Write out the stretch of lines below that begins at the line with "11. Pool memsets" and ends at the line with "12. Layer 3", including both, exactly as given and nothing more.

SUPPLIED MATERIAL Start Marker

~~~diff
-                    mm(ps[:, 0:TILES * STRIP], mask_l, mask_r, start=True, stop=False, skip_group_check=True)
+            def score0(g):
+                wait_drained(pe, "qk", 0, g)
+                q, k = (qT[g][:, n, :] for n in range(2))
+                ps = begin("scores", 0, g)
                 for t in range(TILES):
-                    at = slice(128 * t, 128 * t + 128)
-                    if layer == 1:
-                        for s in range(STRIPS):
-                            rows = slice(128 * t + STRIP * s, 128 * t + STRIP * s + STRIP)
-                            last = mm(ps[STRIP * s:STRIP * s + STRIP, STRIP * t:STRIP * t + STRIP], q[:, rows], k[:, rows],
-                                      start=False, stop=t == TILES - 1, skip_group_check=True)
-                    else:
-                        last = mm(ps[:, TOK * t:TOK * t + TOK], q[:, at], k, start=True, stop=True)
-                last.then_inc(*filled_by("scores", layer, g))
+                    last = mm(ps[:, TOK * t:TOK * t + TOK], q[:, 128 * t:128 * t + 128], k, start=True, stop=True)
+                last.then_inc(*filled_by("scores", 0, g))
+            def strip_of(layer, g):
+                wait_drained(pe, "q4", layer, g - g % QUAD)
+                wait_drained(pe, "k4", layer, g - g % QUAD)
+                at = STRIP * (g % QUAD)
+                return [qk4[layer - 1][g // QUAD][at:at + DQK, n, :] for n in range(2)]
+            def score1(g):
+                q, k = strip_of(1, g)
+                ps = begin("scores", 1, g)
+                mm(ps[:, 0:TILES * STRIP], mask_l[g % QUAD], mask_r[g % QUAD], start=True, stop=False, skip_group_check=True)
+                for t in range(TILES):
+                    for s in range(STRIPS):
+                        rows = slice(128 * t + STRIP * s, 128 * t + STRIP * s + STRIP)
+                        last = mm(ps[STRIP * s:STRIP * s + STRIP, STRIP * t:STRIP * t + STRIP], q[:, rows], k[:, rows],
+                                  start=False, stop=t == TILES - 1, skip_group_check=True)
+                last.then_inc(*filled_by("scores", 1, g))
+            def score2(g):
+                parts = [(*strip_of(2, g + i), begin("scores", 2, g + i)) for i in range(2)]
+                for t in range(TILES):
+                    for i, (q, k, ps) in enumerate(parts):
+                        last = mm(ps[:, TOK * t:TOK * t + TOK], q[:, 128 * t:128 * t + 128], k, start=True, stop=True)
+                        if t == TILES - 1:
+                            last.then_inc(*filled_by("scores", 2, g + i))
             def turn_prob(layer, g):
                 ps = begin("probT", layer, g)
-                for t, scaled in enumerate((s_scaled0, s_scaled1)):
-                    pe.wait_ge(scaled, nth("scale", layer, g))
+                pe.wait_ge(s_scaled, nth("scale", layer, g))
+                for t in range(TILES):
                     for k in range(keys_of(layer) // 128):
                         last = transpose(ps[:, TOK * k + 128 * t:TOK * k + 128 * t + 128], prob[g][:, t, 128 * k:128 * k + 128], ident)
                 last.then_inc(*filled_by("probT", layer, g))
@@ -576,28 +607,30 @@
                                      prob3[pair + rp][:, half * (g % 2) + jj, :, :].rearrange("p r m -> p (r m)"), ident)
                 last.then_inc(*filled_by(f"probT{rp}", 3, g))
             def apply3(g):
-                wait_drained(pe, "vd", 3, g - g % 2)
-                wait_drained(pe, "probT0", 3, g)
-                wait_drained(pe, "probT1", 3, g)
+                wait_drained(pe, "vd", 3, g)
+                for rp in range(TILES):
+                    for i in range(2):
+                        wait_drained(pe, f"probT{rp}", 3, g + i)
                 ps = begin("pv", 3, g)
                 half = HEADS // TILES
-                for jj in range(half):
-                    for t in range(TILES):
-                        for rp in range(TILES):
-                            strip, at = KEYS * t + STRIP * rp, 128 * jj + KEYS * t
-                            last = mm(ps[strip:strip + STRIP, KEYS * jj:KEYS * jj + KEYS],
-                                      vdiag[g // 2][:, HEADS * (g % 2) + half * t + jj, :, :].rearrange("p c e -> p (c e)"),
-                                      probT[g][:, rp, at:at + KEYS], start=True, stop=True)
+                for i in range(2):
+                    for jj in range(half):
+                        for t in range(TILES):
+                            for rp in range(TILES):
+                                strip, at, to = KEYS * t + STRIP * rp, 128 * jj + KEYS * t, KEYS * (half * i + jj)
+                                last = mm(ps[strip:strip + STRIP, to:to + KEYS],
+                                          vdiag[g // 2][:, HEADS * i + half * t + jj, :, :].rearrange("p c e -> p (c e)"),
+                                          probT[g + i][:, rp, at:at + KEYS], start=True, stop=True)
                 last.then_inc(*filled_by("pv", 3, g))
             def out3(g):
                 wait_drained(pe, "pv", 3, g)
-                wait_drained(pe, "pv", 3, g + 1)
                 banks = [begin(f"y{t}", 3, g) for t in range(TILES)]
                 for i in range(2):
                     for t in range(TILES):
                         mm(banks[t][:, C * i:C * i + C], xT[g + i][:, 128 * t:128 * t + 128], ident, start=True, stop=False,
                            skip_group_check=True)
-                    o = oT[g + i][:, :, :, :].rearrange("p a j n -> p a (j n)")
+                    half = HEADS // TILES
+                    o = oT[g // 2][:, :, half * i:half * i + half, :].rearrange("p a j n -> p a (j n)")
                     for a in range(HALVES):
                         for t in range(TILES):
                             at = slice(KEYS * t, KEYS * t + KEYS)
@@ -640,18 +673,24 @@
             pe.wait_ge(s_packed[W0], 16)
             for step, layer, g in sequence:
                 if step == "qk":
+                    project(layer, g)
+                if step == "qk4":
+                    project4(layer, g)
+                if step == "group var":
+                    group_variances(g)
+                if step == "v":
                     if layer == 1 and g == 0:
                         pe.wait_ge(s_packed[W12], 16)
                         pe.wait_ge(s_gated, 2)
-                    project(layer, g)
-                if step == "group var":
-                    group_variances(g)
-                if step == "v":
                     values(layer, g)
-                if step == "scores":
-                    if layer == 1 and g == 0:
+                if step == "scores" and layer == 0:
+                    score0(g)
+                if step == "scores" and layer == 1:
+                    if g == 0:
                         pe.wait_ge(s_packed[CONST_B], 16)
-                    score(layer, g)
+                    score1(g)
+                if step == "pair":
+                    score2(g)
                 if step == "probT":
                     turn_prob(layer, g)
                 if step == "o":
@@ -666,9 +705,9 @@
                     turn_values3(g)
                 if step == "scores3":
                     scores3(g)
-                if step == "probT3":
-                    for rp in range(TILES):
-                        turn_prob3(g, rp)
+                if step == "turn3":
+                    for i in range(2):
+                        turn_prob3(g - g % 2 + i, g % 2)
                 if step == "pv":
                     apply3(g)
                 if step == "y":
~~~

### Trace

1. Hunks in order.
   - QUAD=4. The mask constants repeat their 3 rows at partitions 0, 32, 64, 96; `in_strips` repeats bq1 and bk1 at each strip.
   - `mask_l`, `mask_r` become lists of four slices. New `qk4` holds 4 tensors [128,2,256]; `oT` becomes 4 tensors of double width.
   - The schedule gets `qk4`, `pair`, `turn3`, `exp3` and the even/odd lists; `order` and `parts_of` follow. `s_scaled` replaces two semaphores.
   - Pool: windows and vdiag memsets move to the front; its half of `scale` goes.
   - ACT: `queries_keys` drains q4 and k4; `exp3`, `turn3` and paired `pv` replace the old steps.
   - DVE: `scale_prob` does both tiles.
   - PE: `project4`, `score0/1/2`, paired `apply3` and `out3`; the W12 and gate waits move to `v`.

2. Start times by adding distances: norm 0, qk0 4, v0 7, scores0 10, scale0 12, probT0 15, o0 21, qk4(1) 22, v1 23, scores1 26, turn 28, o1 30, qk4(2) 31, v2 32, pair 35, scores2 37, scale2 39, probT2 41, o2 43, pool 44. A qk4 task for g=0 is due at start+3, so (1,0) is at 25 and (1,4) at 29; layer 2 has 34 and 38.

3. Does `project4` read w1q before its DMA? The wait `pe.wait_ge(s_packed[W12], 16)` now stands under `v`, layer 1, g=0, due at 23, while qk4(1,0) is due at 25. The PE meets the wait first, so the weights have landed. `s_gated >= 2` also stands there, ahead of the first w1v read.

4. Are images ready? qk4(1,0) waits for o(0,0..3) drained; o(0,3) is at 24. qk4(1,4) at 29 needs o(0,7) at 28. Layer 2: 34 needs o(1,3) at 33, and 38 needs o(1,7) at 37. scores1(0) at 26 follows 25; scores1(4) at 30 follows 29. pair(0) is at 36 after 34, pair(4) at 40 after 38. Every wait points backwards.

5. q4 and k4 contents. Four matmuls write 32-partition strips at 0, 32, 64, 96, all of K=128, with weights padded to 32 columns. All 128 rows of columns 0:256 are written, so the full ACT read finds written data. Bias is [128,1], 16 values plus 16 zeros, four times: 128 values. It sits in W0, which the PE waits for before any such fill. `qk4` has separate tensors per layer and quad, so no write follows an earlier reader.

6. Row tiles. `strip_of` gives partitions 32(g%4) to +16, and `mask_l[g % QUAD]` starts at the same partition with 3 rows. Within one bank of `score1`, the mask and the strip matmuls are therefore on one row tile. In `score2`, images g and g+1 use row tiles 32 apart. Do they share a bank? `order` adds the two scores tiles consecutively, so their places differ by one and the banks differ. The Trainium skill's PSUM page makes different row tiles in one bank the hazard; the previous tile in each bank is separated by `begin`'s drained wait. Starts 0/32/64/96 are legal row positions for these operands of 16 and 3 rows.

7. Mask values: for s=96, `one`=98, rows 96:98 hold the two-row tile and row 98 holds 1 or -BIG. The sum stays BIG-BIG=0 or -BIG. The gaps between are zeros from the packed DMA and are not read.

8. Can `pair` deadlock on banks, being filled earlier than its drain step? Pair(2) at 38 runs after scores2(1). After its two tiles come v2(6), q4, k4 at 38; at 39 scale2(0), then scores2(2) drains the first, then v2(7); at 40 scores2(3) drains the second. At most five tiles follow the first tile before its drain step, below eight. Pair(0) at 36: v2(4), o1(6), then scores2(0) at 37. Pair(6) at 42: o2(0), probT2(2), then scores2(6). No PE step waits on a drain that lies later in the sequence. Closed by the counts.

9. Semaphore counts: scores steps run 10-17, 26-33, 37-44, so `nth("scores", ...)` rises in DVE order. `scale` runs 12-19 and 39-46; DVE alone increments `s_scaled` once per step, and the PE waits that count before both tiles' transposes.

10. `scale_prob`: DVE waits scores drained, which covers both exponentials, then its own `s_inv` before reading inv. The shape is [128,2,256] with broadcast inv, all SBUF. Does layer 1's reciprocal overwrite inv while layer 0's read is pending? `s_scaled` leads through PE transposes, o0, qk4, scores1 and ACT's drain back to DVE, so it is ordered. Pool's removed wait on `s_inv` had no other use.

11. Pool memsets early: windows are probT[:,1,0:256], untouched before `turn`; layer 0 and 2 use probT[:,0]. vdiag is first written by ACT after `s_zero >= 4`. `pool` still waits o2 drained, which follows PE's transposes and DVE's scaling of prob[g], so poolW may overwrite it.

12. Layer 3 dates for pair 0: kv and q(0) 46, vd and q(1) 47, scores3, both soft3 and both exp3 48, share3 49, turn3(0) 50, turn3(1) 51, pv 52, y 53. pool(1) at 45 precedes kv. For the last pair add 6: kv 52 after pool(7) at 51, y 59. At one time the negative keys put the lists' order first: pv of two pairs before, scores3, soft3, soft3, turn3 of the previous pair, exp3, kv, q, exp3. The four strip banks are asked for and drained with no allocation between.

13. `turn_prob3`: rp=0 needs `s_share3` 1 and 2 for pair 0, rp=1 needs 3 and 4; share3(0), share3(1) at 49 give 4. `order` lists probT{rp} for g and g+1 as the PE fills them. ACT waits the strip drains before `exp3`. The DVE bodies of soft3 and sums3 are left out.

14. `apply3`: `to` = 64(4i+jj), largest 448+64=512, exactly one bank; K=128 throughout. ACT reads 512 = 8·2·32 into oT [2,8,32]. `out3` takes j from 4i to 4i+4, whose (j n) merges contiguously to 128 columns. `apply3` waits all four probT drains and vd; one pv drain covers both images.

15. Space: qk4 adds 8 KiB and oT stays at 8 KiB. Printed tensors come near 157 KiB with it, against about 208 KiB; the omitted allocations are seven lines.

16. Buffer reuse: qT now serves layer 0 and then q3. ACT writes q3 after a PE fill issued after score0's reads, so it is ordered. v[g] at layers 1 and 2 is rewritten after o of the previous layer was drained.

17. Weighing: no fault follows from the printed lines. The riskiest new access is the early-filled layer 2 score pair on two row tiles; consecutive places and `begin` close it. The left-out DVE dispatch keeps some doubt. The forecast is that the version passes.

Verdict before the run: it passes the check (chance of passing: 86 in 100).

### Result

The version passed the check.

SUPPLIED MATERIAL End Marker
SUPPLIED MATERIAL Start Marker

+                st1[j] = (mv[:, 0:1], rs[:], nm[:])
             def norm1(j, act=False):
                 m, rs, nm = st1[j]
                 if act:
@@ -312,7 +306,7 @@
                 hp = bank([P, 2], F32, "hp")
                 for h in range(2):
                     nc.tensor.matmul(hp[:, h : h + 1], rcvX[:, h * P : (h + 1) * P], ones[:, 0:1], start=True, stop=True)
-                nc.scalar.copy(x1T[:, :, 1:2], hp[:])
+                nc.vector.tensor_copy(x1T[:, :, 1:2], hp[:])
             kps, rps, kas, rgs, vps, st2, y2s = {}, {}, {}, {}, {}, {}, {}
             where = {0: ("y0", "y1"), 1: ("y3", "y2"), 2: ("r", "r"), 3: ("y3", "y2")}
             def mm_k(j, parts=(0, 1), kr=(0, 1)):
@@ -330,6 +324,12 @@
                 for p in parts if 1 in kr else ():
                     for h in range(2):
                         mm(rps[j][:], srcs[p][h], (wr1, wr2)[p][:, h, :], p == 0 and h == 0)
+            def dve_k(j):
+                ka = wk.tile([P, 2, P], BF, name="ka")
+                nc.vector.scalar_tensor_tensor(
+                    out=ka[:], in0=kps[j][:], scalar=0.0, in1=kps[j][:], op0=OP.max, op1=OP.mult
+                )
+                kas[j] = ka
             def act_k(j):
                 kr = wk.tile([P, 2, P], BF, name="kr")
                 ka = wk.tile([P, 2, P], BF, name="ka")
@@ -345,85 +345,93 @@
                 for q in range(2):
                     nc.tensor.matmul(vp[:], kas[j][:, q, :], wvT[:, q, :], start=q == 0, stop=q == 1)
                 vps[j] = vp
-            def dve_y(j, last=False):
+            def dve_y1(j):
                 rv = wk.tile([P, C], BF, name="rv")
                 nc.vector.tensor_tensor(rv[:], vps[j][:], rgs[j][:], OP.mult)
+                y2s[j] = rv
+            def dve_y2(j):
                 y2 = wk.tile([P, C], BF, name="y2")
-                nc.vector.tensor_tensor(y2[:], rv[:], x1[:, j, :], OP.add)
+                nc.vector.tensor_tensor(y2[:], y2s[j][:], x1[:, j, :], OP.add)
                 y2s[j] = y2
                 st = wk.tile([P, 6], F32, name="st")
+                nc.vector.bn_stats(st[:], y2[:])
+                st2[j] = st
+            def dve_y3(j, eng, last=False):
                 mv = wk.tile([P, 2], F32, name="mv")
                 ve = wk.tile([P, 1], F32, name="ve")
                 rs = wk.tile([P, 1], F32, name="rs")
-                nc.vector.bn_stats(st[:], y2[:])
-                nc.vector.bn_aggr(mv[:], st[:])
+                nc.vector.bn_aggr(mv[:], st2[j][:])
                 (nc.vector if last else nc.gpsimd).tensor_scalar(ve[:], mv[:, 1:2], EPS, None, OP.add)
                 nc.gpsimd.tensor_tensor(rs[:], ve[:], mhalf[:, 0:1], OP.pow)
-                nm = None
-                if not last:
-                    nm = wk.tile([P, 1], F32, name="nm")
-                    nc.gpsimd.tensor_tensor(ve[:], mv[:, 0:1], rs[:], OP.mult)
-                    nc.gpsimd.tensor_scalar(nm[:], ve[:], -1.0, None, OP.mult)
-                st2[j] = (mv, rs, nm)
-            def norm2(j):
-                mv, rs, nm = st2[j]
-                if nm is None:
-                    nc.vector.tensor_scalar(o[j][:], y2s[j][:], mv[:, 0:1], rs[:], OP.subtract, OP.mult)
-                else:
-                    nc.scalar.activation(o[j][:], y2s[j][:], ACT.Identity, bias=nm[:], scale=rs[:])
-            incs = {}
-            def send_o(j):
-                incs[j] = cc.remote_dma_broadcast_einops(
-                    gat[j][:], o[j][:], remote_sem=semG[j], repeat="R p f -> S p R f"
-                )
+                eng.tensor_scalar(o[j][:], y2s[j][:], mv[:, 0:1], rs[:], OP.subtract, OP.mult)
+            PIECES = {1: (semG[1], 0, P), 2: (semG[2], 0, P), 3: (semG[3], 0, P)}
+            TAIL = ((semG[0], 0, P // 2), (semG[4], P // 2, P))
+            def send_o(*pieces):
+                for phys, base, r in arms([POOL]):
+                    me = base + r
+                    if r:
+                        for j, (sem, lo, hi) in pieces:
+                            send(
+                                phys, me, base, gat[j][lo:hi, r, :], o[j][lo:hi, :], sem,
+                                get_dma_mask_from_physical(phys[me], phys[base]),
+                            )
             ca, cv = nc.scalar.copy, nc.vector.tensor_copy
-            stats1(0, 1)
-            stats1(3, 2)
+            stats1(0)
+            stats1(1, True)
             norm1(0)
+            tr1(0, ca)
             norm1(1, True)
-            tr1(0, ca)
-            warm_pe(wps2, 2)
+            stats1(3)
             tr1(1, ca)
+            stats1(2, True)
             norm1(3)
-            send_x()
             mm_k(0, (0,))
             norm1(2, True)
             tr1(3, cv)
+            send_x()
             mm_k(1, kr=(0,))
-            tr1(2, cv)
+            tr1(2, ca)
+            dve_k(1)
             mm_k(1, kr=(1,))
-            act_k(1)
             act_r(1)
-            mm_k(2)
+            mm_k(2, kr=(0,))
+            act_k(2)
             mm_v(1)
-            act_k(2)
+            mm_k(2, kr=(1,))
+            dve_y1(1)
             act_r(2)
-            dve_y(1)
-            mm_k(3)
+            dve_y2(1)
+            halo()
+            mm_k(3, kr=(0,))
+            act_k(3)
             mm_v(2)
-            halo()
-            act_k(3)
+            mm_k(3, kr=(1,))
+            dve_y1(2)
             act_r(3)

SUPPLIED MATERIAL End Marker

- _RESPONSE TO THIS TASK_:
11. Pool memsets early: windows are probT[:,1,0:256], untouched before `turn`; layer 0 and 2 use probT[:,0]. vdiag is first written by ACT after `s_zero >= 4`. `pool` still waits o2 drained, which follows PE's transposes and DVE's scaling of prob[g], so poolW may overwrite it.

12. Layer 3 dates for pair 0: kv and q(0) 46, vd and q(1) 47, scores3, both soft3 and both exp3 48, share3 49, turn3(0) 50, turn3(1) 51, pv 52, y 53. pool(1) at 45 precedes kv. For the last pair add 6: kv 52 after pool(7) at 51, y 59. At one time the negative keys put the lists' order first: pv of two pairs before, scores3, soft3, soft3, turn3 of the previous pair, exp3, kv, q, exp3. The four strip banks are asked for and drained with no allocation between.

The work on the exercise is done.